• Required work
Some lines below hold "first". Pick them out and copy them.

[Dataset records]
※ ※ ※
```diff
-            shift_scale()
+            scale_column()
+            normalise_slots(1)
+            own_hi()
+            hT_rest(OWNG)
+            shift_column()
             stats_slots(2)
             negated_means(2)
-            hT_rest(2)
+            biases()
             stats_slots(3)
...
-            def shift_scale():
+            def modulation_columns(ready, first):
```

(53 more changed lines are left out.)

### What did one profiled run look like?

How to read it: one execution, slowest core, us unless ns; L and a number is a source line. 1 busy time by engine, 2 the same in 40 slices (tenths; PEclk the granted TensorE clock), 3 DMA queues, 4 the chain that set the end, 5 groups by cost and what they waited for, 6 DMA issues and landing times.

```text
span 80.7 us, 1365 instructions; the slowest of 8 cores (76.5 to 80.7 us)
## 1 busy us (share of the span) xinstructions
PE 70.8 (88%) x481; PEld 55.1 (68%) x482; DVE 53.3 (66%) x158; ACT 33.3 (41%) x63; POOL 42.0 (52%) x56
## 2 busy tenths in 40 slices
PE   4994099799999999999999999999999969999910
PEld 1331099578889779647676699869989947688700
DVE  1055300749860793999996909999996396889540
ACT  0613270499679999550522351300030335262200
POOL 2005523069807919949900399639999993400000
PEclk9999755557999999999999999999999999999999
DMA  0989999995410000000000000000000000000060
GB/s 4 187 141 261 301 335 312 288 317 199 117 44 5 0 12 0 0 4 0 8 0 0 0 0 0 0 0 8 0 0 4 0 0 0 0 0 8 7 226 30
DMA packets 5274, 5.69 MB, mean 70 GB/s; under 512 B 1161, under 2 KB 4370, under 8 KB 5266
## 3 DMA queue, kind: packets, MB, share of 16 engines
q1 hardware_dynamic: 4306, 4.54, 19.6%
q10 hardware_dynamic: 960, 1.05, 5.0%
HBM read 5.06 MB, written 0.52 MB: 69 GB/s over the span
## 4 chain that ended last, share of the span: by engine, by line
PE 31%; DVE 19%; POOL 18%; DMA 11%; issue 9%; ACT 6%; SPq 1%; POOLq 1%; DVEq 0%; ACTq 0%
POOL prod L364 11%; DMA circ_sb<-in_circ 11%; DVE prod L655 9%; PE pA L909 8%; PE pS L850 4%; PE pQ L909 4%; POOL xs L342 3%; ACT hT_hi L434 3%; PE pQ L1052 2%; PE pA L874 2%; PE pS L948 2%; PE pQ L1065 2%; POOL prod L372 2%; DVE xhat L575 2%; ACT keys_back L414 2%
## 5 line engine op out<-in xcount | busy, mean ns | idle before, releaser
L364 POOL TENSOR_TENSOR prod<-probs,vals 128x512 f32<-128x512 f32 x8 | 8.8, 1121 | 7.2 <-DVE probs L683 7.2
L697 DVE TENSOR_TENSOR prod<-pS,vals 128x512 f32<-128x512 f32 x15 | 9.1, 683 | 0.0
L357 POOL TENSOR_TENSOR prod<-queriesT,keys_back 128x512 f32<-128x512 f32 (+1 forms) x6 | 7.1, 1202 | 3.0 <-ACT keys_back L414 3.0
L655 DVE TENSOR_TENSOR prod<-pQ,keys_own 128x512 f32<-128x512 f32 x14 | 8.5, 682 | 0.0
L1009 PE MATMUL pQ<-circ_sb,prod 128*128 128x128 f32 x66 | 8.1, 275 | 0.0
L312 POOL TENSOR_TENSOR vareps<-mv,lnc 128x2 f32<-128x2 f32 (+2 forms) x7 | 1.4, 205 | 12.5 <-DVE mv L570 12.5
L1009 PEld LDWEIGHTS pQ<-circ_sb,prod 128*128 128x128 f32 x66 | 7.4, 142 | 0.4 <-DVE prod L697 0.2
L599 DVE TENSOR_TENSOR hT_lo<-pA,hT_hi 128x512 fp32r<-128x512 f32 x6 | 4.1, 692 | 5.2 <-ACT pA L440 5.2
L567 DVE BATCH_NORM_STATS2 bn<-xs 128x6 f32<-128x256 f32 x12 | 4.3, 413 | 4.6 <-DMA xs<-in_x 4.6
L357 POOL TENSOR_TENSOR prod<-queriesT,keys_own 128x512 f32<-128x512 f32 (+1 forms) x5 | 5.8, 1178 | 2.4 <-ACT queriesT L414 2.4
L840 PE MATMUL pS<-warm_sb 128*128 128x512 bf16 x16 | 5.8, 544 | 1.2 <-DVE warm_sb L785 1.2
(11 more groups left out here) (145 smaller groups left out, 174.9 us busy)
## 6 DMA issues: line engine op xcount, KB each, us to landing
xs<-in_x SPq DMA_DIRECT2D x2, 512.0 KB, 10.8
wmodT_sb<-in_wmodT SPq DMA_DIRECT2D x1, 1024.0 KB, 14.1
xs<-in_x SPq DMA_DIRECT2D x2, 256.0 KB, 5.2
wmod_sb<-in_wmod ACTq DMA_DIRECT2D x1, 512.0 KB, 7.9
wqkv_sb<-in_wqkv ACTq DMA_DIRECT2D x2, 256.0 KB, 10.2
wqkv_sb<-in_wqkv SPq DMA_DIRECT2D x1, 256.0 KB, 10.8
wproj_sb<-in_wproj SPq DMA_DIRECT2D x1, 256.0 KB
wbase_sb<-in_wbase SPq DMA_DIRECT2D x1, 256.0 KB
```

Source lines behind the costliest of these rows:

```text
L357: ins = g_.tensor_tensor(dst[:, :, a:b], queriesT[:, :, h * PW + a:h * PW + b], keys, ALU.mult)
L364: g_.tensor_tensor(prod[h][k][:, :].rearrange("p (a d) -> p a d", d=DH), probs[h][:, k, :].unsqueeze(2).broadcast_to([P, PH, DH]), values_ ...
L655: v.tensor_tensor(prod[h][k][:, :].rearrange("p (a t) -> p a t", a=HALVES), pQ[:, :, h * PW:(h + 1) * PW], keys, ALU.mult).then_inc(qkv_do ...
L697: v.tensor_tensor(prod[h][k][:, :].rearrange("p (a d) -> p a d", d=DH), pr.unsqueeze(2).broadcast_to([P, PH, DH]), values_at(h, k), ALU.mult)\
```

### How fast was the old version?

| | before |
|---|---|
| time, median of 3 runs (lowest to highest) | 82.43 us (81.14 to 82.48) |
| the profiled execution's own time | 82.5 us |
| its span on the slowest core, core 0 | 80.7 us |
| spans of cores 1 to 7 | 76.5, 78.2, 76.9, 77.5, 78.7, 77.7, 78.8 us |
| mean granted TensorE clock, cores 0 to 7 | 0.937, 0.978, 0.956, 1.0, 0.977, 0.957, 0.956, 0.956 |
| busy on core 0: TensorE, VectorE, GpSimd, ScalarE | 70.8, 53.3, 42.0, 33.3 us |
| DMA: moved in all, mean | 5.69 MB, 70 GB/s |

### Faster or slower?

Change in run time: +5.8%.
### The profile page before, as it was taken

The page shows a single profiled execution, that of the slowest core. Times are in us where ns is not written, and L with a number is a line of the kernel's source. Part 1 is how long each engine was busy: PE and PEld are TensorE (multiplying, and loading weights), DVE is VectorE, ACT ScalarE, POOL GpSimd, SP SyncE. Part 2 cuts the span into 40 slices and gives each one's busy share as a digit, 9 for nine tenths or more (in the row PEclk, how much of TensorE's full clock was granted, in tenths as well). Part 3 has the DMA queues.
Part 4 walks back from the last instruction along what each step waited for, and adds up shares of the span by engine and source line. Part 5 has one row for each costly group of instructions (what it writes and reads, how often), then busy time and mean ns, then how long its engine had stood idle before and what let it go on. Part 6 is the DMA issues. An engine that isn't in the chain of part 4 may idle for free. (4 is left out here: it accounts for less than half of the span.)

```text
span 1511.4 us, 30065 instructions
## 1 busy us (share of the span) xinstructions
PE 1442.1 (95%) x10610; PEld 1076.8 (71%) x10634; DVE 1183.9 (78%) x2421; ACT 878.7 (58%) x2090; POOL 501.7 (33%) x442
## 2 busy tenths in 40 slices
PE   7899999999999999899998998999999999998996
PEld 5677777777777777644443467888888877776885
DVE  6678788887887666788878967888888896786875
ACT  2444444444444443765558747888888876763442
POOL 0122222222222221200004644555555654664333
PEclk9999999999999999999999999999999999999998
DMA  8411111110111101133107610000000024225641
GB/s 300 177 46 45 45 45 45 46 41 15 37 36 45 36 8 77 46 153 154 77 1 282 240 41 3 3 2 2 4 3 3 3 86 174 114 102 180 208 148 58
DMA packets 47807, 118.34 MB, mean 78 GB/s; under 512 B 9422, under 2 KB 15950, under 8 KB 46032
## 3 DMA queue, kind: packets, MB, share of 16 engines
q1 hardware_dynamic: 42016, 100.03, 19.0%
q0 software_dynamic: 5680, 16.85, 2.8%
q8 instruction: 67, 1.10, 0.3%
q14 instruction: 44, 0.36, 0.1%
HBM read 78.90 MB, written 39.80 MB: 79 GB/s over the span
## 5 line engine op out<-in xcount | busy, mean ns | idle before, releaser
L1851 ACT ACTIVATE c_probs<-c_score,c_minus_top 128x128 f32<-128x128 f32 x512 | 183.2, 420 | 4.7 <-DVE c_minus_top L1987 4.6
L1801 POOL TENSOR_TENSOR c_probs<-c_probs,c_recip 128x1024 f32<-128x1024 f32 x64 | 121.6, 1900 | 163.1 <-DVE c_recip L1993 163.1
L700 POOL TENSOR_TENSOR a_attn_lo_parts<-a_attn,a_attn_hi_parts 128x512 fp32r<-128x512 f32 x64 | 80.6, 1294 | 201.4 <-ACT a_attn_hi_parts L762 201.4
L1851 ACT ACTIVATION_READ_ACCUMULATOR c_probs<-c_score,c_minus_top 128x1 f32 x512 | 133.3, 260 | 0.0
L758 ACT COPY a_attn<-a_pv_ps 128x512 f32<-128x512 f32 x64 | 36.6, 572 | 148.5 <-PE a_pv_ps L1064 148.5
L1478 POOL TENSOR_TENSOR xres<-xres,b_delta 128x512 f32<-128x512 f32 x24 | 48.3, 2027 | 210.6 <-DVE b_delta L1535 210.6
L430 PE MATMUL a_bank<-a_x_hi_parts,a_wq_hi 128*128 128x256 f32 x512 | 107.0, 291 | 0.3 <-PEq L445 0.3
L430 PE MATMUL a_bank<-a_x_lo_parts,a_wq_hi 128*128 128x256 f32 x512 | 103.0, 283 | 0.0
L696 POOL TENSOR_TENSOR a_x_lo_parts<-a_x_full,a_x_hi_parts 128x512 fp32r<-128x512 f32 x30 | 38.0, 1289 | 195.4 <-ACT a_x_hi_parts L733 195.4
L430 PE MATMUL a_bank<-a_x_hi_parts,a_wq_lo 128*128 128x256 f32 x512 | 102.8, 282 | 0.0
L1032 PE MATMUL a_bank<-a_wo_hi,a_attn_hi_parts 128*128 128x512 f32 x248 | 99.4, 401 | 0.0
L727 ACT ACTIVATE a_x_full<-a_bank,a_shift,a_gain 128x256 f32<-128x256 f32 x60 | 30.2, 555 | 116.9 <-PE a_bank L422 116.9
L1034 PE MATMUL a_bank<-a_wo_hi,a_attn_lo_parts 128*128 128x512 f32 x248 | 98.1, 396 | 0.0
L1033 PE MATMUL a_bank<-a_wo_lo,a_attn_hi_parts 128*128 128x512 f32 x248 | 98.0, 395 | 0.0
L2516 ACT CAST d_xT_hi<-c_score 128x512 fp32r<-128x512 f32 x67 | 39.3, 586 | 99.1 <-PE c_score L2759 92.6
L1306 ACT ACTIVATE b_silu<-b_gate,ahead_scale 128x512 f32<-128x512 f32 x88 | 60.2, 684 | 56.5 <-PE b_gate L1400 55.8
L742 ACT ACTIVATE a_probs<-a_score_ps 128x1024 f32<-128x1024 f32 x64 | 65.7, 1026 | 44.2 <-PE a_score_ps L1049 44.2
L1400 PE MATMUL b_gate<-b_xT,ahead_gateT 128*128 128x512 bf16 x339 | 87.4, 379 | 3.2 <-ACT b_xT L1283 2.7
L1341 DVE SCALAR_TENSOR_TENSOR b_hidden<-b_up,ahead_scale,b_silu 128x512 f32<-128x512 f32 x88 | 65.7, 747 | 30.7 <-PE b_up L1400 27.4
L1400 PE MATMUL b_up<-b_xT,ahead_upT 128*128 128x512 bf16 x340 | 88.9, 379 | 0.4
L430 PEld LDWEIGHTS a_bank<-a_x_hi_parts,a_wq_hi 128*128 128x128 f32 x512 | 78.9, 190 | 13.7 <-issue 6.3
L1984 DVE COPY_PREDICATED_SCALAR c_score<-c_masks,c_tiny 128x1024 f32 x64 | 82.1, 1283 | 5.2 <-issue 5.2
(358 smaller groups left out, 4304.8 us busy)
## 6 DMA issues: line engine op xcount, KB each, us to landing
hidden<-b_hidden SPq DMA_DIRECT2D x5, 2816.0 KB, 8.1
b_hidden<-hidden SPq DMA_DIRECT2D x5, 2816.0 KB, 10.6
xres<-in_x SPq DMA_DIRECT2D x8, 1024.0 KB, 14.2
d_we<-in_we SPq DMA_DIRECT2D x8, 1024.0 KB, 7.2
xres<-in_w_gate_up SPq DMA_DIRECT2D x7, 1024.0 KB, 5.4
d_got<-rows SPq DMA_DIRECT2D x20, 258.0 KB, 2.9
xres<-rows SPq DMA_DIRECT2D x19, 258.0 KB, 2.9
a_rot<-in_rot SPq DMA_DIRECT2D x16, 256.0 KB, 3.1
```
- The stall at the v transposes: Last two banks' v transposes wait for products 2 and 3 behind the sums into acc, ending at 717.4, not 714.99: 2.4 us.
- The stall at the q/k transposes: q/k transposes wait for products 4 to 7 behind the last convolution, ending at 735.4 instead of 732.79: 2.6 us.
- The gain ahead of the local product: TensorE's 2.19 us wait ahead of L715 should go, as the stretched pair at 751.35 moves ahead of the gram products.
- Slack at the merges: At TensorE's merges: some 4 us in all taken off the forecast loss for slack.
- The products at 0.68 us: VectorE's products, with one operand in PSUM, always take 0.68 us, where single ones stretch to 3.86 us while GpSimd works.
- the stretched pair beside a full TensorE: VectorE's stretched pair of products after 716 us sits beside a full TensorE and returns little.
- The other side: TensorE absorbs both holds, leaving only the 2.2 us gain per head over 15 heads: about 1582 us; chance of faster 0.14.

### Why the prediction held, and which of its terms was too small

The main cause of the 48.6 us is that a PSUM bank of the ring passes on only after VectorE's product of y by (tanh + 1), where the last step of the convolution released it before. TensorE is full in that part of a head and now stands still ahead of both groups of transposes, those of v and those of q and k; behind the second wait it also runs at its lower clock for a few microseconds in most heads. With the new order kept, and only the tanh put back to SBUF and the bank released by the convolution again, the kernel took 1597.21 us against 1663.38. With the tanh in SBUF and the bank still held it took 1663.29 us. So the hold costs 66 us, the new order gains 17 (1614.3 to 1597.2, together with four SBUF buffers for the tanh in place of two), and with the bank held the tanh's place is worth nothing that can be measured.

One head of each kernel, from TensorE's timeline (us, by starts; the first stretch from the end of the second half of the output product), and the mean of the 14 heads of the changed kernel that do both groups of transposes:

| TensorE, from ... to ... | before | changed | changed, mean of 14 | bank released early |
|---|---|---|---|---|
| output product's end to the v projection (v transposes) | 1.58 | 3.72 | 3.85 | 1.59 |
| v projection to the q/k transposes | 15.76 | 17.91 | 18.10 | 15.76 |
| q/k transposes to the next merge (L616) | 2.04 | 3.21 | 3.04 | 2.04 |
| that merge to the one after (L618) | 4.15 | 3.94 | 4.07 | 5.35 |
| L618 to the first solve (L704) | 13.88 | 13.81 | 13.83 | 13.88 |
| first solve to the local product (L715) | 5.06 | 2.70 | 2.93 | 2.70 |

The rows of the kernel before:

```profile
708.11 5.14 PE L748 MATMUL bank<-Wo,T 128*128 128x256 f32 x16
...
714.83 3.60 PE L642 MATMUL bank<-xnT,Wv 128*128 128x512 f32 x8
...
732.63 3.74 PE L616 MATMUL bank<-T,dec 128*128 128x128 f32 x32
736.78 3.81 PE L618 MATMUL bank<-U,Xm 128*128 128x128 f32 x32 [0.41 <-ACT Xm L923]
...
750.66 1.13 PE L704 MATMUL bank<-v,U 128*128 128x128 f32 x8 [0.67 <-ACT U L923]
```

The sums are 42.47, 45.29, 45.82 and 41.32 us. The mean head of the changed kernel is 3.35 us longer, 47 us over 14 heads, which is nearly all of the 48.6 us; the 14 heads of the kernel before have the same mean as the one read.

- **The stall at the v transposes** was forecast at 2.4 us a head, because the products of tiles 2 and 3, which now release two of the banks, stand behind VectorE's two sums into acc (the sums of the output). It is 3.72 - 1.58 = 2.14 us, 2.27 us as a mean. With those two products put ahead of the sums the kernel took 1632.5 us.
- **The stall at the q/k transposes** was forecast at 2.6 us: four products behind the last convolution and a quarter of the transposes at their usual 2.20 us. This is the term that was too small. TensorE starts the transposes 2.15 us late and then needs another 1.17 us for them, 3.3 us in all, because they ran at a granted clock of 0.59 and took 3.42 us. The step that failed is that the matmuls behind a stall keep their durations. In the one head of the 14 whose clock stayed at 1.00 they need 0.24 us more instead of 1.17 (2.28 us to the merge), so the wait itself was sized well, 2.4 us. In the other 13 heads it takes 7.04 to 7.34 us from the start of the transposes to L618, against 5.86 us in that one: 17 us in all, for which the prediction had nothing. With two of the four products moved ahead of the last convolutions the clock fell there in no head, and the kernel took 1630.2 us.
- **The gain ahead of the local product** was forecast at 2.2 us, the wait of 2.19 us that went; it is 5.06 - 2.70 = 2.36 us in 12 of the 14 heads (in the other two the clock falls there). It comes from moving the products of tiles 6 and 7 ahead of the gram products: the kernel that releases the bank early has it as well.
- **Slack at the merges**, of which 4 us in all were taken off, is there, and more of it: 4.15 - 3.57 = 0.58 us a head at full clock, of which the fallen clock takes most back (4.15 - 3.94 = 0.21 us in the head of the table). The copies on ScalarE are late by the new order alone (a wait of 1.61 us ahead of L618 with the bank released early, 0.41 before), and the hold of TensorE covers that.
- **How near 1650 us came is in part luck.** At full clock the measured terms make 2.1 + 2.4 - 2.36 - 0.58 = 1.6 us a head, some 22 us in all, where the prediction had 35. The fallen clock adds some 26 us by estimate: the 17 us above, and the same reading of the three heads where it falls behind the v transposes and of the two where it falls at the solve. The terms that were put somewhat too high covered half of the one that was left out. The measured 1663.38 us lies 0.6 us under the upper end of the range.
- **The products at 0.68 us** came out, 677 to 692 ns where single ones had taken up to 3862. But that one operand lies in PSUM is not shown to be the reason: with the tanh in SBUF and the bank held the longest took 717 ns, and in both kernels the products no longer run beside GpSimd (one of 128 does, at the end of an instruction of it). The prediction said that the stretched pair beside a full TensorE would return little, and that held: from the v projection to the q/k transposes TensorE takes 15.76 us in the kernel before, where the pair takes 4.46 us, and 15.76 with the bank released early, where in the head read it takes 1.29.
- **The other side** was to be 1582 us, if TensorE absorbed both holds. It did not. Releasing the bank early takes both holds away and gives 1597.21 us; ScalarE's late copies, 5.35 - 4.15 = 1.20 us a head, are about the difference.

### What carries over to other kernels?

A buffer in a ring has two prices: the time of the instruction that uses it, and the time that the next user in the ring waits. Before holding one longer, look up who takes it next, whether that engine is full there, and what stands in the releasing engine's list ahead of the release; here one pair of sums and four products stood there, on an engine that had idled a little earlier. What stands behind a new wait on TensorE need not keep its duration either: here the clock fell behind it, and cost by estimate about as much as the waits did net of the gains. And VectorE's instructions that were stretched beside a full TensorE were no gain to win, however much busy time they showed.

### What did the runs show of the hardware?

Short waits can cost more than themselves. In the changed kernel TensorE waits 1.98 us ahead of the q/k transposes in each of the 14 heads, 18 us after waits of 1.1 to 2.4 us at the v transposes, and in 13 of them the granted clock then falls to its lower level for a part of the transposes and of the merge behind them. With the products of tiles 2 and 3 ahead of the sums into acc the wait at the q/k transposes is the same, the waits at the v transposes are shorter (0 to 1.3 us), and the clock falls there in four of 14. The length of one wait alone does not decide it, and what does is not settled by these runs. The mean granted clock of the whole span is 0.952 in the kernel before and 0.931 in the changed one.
※ ※ ※
• Solution
+            def modulation_columns(ready, first):
One head of each kernel, from TensorE's timeline (us, by starts; the first stretch from the end of the second half of the output product), and the mean of the 14 heads of the changed kernel that do both groups of transposes:
| L618 to the first solve (L704) | 13.88 | 13.81 | 13.83 | 13.88 |
| first solve to the local product (L715) | 5.06 | 2.70 | 2.93 | 2.70 |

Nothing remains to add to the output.